The growing pressure on Hungary from the markets is being driven by investors seeking "revenge" for the government's "unorthodox" fiscal policies, and does not reflect a true picture of the economy, according to the chairman of the Hungarian Chamber of Commerce and Industry.
Laszlo Parragh's complaints are seen a worrying sign that Hungary is not prepared to face reality, coming after the country is struggling to raise debt, saw the forint drop to new two-year lows the previous week, and was put on review for a downgrade to junk status by two of three main ratings agencies. His words also suggest that more measures form the government that could hurt investors and banks might yet emerge.
Parragh complained to Magyar Hirlap in an interview published on November 14 that the country's economic and financial position is in much better shape than the financial markets give it credit for, and said that some simply want to punish the country. He said Hungary had made "far greater strides than the world recognized," the MTI newswire reported Parragh as telling the daily.

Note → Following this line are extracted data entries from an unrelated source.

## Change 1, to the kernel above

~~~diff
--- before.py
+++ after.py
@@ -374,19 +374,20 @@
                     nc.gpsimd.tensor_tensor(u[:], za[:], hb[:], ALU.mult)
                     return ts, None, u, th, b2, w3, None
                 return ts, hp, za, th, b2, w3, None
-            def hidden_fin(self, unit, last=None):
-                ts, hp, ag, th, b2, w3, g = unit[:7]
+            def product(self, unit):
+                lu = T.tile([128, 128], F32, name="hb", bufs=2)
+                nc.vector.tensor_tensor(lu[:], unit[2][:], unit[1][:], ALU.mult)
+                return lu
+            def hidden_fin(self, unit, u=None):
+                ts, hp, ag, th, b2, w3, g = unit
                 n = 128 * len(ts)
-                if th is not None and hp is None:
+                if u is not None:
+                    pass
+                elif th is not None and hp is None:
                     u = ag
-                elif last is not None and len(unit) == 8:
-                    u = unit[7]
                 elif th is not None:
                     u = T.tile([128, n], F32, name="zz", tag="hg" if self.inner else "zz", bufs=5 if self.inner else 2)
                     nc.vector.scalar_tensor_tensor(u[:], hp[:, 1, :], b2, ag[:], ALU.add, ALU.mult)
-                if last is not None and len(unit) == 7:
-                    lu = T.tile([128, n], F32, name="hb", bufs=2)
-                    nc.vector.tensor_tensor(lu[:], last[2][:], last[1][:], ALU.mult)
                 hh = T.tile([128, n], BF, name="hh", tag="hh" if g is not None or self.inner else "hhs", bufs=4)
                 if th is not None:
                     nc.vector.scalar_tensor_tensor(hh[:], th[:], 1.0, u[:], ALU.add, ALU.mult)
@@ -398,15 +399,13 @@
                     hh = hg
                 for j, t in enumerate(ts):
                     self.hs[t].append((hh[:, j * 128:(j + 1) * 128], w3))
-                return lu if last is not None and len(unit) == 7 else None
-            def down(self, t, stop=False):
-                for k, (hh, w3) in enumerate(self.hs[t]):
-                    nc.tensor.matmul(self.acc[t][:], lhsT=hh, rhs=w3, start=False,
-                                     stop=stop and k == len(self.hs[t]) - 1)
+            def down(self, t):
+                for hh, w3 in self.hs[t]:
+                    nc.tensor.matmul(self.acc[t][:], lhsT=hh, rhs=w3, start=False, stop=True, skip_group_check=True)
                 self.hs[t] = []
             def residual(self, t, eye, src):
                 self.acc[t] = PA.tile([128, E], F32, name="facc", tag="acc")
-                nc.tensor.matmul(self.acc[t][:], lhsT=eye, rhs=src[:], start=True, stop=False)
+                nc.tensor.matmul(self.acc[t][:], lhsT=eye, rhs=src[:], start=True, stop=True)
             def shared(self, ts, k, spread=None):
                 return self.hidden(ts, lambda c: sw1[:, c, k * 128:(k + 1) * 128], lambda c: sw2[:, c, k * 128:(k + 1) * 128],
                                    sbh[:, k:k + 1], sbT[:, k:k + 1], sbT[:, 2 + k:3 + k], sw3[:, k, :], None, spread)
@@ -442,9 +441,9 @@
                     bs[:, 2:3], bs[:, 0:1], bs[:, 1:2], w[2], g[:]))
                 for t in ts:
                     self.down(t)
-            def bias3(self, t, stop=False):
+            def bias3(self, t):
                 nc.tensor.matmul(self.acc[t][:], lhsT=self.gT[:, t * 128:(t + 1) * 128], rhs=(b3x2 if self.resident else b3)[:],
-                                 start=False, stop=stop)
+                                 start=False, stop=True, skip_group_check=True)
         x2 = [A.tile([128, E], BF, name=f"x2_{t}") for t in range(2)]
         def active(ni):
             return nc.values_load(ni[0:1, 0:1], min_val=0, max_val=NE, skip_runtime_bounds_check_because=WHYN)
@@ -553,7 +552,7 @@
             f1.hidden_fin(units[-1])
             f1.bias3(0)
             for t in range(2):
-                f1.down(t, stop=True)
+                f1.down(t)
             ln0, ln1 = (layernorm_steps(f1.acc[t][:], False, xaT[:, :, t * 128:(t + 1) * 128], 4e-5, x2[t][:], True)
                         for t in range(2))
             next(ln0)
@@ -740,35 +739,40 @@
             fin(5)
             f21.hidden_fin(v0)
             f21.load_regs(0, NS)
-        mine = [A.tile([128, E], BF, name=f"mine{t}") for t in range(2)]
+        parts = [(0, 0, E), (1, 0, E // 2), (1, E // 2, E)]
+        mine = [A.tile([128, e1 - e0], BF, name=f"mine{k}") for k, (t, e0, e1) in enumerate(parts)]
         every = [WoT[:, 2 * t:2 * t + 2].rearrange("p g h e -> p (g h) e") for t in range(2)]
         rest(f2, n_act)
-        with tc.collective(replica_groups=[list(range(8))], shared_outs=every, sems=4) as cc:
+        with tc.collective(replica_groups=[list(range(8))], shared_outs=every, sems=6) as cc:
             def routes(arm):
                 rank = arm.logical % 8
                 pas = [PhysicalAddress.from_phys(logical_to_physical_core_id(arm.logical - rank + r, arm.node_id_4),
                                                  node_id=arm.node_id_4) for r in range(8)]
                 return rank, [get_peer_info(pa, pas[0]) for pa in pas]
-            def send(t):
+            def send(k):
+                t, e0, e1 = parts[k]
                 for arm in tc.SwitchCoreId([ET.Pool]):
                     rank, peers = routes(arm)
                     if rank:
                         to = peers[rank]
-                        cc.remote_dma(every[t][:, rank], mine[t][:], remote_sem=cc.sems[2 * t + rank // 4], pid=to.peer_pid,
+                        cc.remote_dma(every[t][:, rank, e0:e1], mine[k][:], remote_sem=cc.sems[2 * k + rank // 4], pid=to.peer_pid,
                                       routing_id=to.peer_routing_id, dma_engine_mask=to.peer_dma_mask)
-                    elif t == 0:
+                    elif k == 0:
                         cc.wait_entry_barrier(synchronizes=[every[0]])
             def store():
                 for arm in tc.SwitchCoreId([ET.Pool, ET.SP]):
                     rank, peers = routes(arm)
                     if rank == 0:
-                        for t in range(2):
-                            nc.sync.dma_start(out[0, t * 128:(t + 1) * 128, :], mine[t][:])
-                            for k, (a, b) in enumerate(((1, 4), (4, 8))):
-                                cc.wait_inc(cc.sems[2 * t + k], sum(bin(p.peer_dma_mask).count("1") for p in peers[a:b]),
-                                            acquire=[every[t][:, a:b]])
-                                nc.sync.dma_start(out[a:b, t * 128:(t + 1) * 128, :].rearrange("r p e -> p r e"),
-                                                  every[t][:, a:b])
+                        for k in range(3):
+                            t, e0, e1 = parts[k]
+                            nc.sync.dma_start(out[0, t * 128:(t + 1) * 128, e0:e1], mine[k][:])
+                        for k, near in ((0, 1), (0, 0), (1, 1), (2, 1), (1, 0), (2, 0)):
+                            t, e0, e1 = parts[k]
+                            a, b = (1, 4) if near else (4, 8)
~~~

Whilst Hungary's economy has indeed made a reasonable recovery, the rating agencies Standard & Poor's and Fitch Ratings are not alone in having warned the country over the past couple of months that its policies - which include breaking with the International Monetrary Fund programme it secured in 2008, special taxes on several sectors, and making the banks shoulder huge losses on the foreign exchange debt of mortgage borrowers - are likely to damage growth, confidence and relations with international investors.

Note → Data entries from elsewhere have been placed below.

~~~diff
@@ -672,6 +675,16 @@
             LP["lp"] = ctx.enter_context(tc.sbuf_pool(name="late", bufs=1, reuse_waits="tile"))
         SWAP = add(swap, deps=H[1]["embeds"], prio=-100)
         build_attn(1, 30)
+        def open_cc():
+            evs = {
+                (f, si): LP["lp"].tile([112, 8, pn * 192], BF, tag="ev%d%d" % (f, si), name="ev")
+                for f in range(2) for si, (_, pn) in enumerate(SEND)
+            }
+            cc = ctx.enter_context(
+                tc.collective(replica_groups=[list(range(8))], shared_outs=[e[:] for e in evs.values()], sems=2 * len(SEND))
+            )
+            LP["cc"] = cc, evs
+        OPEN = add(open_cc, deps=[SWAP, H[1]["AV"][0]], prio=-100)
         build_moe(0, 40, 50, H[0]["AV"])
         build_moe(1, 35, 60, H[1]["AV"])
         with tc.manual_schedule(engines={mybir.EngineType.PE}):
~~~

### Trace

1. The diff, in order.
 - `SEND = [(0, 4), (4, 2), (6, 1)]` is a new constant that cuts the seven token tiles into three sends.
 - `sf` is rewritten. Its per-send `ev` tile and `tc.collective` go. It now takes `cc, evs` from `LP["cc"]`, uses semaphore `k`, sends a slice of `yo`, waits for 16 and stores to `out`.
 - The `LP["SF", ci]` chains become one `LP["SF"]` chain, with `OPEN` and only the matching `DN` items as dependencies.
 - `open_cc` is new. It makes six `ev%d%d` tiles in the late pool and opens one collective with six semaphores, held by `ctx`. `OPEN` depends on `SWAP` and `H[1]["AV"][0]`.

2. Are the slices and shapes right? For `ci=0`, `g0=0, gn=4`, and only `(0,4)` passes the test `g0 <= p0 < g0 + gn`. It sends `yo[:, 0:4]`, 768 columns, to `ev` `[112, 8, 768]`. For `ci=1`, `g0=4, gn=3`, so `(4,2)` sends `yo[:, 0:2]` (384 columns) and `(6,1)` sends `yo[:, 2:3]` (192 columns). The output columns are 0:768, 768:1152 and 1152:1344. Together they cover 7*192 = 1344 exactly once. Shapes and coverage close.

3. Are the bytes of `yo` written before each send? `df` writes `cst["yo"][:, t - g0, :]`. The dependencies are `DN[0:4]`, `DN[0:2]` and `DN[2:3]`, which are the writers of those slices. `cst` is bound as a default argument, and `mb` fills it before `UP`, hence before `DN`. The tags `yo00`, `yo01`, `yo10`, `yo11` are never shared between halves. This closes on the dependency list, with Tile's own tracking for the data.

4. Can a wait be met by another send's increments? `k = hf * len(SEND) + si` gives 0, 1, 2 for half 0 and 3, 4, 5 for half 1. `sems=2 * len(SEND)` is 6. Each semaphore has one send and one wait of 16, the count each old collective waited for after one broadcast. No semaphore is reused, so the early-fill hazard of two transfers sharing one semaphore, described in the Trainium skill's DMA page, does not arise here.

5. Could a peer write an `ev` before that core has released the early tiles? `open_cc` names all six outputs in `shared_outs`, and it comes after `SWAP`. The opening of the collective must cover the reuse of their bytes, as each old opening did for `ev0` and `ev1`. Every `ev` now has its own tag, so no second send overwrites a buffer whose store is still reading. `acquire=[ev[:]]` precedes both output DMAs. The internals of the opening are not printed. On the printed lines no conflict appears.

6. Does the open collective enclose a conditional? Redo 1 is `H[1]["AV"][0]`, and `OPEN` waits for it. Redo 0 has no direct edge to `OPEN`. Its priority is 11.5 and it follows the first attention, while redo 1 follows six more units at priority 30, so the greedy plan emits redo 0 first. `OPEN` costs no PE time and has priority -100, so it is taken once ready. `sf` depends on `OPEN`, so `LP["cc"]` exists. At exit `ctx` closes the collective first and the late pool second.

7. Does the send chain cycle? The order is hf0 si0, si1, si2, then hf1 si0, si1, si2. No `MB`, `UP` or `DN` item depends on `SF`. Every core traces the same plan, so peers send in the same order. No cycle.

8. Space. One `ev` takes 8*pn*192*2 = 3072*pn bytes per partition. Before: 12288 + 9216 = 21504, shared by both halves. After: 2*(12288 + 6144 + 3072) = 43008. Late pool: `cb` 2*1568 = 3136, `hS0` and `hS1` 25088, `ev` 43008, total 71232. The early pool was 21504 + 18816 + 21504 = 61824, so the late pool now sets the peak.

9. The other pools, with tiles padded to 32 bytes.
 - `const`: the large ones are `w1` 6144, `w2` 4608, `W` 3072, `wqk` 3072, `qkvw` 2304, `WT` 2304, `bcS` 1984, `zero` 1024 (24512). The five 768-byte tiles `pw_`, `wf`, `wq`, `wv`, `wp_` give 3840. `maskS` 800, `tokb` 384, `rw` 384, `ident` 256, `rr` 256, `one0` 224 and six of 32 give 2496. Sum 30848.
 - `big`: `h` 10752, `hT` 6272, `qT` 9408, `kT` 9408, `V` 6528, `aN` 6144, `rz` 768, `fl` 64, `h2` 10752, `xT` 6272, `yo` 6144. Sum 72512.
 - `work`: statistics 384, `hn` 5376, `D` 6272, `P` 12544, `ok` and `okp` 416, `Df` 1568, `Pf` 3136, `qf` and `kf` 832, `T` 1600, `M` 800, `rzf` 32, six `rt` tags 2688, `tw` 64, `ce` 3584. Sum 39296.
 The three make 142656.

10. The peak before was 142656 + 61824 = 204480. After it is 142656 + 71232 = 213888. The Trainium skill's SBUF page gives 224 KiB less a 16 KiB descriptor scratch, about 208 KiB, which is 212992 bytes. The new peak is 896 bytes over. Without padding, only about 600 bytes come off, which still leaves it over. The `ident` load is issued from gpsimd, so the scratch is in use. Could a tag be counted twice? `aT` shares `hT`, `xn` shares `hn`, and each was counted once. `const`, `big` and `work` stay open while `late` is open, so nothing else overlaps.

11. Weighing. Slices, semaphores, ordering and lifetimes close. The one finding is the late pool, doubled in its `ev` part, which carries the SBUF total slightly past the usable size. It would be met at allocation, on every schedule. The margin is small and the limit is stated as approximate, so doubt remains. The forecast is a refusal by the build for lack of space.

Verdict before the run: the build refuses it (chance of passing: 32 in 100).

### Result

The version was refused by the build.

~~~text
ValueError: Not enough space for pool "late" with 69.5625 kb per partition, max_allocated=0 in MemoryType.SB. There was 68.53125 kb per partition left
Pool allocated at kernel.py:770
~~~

Although Hungary enjoyed a good start to the year, with strong export demand from the Eurozone bringing about a return to growth after a painful recession, recent news has been much bleaker. As early expectations of continued strong demand from Germany were dashed, growth forecasts have been revised sharply down: in the spring, the European Commission forecast growth well above 2% for 2011 and 2012; in its latest outlook, it expects growth of just 1.5% this year and only 0.5% in 2012.
Of course, it never does any harm for populist governments to cultivate a little paranoia and Parragh promptly obliged by suggesting foreign investors and a section of international finance are "hungry for revenge" and want to punish Hungary. "Those who have been the losers of the past year-and-a-half of the government's decisions - certain banks, financial investors, retail chains, energy multinationals - now see us as being in trouble," he said.

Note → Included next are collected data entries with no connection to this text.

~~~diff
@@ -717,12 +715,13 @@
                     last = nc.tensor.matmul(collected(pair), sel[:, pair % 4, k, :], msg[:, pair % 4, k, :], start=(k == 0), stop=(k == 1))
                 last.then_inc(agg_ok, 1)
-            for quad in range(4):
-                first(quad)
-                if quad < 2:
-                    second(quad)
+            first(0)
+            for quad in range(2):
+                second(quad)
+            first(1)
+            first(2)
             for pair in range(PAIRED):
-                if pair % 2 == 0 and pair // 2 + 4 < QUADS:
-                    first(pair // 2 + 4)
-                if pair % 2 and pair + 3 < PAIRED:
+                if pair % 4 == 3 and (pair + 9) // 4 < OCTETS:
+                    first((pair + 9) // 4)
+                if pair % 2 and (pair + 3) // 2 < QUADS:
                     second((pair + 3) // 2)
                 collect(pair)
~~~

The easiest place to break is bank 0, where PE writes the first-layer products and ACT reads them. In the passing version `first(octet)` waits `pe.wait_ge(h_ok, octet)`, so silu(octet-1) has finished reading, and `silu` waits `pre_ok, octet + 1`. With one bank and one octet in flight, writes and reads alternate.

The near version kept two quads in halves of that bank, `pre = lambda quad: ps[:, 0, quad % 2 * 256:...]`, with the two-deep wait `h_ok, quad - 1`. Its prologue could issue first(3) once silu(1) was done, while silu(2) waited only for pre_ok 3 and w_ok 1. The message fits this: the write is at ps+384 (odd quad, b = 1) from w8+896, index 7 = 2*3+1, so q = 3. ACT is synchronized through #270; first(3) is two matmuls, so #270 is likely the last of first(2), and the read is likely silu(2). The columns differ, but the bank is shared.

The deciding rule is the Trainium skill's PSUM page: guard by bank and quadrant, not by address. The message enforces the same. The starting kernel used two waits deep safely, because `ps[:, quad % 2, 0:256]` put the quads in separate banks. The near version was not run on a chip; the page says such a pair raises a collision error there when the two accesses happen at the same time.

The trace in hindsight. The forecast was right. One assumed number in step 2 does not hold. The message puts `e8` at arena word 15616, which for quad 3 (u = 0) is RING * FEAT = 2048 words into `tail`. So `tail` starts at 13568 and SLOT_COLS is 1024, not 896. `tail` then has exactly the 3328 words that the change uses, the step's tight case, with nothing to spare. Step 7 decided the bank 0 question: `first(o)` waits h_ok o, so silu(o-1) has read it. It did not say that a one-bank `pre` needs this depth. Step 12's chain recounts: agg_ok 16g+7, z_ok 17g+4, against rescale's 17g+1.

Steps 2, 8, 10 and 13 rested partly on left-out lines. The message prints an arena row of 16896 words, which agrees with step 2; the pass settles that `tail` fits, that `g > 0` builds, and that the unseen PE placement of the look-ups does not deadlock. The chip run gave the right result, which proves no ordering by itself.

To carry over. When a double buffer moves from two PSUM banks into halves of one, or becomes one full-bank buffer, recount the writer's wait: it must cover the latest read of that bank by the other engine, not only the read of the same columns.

Those "victims" of the government, alongside many analysts, have warned that the governement's measures are likely to hold back investment, and in particular, the worry is that the early forex mortgage repayment scheme will stymie lending growth from banks whose Western European parents are already facing huge capital needs at home. Asked about the potential effect on the economy of slowing lending, Parragh said the money markets were not working well elsewhere either. "The government must intervene here ..." he said, without elaborating.
It was only a week ago that the government pulled back from threats to implement further measures intended to reduce houselhold's forex-denominated debt - which it says represents the biggest challenge to the country's macro-economic situation - and agreed instead to listen to the banks before announcing any moves. The worry is that should the authorities adopt too stringent a siege mentality, then they could well go on the warpath once more.